Return, from the listing that follows, each line containing the word "True".
##### Study material
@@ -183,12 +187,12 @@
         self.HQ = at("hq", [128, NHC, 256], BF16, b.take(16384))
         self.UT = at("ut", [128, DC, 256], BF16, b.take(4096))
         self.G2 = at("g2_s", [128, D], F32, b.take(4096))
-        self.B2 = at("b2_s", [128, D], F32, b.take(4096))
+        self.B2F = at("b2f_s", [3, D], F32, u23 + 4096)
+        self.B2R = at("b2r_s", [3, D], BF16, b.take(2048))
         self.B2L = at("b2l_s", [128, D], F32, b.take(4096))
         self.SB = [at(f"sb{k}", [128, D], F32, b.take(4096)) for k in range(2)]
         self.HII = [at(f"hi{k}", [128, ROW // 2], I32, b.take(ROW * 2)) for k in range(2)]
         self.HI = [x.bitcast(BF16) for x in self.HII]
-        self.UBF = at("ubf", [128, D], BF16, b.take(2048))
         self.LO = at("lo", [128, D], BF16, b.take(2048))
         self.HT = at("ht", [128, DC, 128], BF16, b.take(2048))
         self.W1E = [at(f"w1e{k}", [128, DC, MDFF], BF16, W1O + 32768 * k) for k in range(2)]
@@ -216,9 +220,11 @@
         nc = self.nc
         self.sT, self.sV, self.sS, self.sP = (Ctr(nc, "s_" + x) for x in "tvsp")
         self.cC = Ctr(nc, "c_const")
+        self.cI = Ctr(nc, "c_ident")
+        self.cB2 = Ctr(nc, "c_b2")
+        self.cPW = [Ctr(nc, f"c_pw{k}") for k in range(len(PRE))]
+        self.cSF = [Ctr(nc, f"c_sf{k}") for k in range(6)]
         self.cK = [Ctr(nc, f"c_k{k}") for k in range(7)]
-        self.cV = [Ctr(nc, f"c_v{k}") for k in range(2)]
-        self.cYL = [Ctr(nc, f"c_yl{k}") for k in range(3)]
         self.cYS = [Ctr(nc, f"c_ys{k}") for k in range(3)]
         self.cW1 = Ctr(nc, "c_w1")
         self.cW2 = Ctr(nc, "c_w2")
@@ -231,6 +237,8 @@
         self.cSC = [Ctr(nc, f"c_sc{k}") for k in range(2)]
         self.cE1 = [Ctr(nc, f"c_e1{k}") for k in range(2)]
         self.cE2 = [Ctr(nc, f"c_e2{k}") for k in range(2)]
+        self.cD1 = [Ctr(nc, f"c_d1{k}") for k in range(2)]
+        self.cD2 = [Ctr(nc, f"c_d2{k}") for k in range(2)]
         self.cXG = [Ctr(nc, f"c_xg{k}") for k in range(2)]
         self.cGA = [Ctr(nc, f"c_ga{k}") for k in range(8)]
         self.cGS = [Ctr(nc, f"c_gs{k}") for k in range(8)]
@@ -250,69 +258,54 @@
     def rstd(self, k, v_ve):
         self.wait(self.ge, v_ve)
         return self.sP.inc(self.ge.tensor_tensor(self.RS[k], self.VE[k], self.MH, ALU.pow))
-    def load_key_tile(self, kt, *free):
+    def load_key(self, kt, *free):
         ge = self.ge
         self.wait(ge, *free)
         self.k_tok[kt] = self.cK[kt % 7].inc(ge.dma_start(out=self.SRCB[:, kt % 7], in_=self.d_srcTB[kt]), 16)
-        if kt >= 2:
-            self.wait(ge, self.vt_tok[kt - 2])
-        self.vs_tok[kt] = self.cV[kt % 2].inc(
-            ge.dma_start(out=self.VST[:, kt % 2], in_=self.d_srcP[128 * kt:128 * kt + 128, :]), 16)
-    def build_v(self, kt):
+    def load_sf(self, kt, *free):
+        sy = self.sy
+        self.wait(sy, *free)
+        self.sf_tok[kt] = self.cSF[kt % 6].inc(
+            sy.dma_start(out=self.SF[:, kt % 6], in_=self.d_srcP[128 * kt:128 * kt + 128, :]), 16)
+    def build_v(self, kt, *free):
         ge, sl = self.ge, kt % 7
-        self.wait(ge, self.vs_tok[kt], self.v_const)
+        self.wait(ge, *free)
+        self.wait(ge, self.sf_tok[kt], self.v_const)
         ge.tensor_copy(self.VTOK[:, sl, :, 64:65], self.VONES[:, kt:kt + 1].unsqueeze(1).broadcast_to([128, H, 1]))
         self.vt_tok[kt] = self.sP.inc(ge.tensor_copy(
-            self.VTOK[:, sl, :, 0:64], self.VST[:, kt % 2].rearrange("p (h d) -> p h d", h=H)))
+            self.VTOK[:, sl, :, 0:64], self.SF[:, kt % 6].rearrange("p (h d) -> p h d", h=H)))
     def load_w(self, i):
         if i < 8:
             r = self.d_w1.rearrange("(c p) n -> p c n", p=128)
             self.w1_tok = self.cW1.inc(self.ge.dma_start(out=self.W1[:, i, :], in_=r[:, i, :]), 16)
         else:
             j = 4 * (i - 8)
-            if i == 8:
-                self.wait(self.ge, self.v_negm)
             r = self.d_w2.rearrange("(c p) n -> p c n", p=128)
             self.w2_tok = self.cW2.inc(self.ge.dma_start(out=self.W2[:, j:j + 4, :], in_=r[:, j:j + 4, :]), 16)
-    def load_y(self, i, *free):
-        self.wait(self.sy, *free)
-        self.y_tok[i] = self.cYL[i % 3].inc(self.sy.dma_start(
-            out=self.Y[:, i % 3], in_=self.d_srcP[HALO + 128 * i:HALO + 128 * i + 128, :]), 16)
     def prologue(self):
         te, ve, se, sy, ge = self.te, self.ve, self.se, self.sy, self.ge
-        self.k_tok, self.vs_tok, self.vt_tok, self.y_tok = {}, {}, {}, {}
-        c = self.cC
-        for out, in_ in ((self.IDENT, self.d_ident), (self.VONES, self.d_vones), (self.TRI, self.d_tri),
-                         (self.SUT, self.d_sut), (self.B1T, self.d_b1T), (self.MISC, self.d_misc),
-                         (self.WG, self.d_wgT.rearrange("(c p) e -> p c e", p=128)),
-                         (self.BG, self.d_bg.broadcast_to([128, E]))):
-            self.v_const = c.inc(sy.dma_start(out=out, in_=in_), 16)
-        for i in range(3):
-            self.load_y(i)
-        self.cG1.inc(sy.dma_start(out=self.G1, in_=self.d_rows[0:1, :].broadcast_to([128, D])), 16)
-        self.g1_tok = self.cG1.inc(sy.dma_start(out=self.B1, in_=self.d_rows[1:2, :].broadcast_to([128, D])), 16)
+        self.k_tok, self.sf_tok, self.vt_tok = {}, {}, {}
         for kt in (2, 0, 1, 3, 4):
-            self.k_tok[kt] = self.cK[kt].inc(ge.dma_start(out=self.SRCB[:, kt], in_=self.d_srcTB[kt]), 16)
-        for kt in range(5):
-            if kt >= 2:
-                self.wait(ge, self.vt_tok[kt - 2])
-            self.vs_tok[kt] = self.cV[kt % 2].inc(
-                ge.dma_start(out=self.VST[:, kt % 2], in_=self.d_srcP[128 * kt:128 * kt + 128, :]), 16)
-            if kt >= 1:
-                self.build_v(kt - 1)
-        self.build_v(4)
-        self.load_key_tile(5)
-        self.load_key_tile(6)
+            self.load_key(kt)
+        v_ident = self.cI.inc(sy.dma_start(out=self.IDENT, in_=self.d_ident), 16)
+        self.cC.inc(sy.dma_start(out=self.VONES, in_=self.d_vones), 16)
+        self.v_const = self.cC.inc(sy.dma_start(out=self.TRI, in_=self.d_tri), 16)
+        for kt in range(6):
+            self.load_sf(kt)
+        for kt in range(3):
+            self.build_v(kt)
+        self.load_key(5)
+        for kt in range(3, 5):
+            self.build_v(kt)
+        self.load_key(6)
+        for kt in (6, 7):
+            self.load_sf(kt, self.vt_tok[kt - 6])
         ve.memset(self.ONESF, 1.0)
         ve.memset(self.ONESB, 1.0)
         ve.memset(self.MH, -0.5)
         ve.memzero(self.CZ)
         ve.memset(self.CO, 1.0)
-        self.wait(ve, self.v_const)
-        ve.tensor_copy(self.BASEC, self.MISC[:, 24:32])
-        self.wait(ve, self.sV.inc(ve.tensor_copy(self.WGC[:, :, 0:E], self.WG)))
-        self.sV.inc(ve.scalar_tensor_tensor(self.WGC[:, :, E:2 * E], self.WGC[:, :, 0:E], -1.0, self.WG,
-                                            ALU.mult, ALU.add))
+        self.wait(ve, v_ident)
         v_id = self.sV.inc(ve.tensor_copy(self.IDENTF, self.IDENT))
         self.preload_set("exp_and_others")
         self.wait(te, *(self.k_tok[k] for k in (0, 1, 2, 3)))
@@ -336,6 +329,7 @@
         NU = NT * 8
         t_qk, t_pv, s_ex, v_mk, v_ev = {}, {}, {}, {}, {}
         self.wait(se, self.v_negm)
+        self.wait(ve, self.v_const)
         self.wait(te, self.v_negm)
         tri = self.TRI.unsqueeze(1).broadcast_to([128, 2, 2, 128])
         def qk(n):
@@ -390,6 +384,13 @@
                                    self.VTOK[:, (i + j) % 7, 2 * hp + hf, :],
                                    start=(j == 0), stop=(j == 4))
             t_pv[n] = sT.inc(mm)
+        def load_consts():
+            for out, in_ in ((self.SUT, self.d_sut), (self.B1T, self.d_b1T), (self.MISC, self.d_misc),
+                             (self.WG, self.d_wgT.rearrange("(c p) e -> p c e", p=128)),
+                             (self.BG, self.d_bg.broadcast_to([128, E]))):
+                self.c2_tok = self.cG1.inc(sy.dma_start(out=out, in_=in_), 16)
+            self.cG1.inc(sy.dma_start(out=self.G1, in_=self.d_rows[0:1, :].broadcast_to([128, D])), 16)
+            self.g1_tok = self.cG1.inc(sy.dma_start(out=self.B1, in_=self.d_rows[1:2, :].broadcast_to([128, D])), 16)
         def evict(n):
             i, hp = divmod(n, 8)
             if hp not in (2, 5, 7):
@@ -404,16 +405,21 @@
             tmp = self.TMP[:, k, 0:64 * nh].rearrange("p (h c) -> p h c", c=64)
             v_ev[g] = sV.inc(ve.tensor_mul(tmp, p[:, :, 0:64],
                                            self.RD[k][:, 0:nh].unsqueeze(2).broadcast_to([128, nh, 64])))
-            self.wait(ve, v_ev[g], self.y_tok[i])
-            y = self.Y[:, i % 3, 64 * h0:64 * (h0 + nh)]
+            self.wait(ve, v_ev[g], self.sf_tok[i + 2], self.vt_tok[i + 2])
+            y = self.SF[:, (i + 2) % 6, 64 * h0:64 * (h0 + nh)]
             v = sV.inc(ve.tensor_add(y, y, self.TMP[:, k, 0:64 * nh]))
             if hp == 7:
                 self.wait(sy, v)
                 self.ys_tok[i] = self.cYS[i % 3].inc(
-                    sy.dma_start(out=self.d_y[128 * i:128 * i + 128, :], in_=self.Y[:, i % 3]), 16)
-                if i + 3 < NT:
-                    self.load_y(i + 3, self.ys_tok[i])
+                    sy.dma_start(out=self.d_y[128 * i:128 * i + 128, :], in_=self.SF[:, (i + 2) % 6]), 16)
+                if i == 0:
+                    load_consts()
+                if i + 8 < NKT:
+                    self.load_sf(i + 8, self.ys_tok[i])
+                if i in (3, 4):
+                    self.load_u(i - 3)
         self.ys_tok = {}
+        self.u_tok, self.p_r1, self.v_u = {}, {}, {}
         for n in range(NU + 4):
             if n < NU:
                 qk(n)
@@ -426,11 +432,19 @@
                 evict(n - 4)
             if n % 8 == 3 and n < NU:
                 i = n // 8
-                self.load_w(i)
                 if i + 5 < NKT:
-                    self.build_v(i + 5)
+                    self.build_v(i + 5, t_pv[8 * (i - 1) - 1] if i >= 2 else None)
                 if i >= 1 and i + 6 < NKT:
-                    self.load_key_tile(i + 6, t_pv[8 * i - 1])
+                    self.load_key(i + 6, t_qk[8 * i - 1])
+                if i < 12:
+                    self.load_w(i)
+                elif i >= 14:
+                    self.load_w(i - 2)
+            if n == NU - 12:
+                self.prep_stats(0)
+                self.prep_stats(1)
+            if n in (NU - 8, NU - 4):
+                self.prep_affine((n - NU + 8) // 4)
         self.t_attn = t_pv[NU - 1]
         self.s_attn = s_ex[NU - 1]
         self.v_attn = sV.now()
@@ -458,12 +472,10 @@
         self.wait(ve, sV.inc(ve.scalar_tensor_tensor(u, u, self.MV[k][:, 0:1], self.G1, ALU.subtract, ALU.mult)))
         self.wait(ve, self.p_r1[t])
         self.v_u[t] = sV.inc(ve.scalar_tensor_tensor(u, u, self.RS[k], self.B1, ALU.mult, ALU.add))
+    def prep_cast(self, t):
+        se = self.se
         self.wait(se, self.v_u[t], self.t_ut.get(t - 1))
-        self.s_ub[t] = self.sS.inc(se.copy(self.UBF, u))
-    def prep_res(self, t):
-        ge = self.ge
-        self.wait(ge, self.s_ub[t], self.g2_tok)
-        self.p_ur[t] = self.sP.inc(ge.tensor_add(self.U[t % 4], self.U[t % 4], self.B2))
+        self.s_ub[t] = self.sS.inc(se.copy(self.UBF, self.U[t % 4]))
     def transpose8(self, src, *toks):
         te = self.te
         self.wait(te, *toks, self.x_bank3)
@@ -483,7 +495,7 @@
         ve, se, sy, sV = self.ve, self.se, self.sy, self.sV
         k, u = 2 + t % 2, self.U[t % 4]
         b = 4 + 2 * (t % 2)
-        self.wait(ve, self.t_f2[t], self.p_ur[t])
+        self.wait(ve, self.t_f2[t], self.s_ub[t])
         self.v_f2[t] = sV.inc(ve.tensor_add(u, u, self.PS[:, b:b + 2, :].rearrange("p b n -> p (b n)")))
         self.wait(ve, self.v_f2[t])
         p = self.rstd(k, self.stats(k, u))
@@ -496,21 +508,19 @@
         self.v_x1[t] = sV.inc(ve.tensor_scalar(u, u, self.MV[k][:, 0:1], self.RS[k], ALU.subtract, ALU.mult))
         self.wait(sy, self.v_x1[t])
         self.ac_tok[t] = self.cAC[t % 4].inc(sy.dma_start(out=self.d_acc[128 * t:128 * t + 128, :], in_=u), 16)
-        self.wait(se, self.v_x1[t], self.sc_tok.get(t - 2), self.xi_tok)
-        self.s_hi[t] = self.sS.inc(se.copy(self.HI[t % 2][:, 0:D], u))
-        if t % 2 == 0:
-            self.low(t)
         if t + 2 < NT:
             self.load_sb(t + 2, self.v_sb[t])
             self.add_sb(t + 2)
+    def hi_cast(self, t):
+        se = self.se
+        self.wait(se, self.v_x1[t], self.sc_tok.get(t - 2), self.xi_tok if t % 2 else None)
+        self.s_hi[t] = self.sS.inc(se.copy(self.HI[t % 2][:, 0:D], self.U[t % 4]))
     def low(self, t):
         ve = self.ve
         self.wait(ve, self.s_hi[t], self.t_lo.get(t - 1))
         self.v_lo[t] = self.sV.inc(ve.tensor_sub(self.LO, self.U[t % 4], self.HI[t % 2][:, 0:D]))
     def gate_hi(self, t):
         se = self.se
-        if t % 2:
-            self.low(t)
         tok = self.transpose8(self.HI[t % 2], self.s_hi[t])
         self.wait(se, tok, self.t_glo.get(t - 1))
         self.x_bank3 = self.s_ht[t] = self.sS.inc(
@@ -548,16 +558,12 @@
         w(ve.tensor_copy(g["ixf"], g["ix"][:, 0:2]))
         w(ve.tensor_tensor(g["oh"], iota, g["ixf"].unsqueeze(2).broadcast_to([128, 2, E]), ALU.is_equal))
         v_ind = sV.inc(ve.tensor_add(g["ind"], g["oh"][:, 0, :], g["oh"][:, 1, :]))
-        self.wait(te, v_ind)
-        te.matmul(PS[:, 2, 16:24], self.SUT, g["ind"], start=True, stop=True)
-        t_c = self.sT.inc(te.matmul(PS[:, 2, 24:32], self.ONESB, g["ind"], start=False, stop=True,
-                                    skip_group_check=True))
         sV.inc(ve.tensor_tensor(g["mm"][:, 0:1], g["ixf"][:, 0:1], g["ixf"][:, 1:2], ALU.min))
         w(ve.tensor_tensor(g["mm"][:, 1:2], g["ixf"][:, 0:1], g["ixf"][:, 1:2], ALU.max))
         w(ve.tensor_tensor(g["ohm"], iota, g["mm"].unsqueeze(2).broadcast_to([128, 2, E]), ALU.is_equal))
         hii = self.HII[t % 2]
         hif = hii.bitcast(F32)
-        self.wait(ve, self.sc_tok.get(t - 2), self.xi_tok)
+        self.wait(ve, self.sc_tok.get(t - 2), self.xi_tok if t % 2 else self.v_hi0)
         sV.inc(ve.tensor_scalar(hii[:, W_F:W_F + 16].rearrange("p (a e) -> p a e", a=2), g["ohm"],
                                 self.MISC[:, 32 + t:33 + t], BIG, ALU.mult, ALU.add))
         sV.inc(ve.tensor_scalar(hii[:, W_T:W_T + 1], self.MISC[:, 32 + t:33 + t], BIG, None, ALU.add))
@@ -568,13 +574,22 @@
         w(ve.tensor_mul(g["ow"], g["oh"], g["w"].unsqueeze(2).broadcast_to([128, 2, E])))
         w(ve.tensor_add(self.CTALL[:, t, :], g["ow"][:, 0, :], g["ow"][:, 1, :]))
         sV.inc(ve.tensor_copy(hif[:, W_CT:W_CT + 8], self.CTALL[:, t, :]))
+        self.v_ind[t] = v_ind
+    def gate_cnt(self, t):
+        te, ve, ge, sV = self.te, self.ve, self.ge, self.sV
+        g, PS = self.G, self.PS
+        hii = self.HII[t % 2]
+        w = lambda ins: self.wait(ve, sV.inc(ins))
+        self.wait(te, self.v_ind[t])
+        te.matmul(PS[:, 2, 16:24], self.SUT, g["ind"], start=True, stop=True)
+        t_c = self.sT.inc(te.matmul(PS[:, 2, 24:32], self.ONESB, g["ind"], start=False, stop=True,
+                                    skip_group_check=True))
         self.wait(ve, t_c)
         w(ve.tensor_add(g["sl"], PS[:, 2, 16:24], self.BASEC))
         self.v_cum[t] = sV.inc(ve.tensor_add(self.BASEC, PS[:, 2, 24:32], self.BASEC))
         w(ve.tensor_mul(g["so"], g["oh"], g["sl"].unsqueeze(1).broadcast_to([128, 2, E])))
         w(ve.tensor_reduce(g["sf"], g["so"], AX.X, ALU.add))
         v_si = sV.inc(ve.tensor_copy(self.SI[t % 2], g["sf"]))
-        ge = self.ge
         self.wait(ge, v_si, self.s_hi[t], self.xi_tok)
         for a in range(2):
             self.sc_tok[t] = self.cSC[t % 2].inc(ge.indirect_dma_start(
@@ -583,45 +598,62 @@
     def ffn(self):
##########
- _Exercise output_
-        te.matmul(PS[:, 2, 16:24], self.SUT, g["ind"], start=True, stop=True)
-        t_c = self.sT.inc(te.matmul(PS[:, 2, 24:32], self.ONESB, g["ind"], start=False, stop=True,
-                                    skip_group_check=True))
+        te.matmul(PS[:, 2, 16:24], self.SUT, g["ind"], start=True, stop=True)
+        t_c = self.sT.inc(te.matmul(PS[:, 2, 24:32], self.ONESB, g["ind"], start=False, stop=True,
+                                    skip_group_check=True))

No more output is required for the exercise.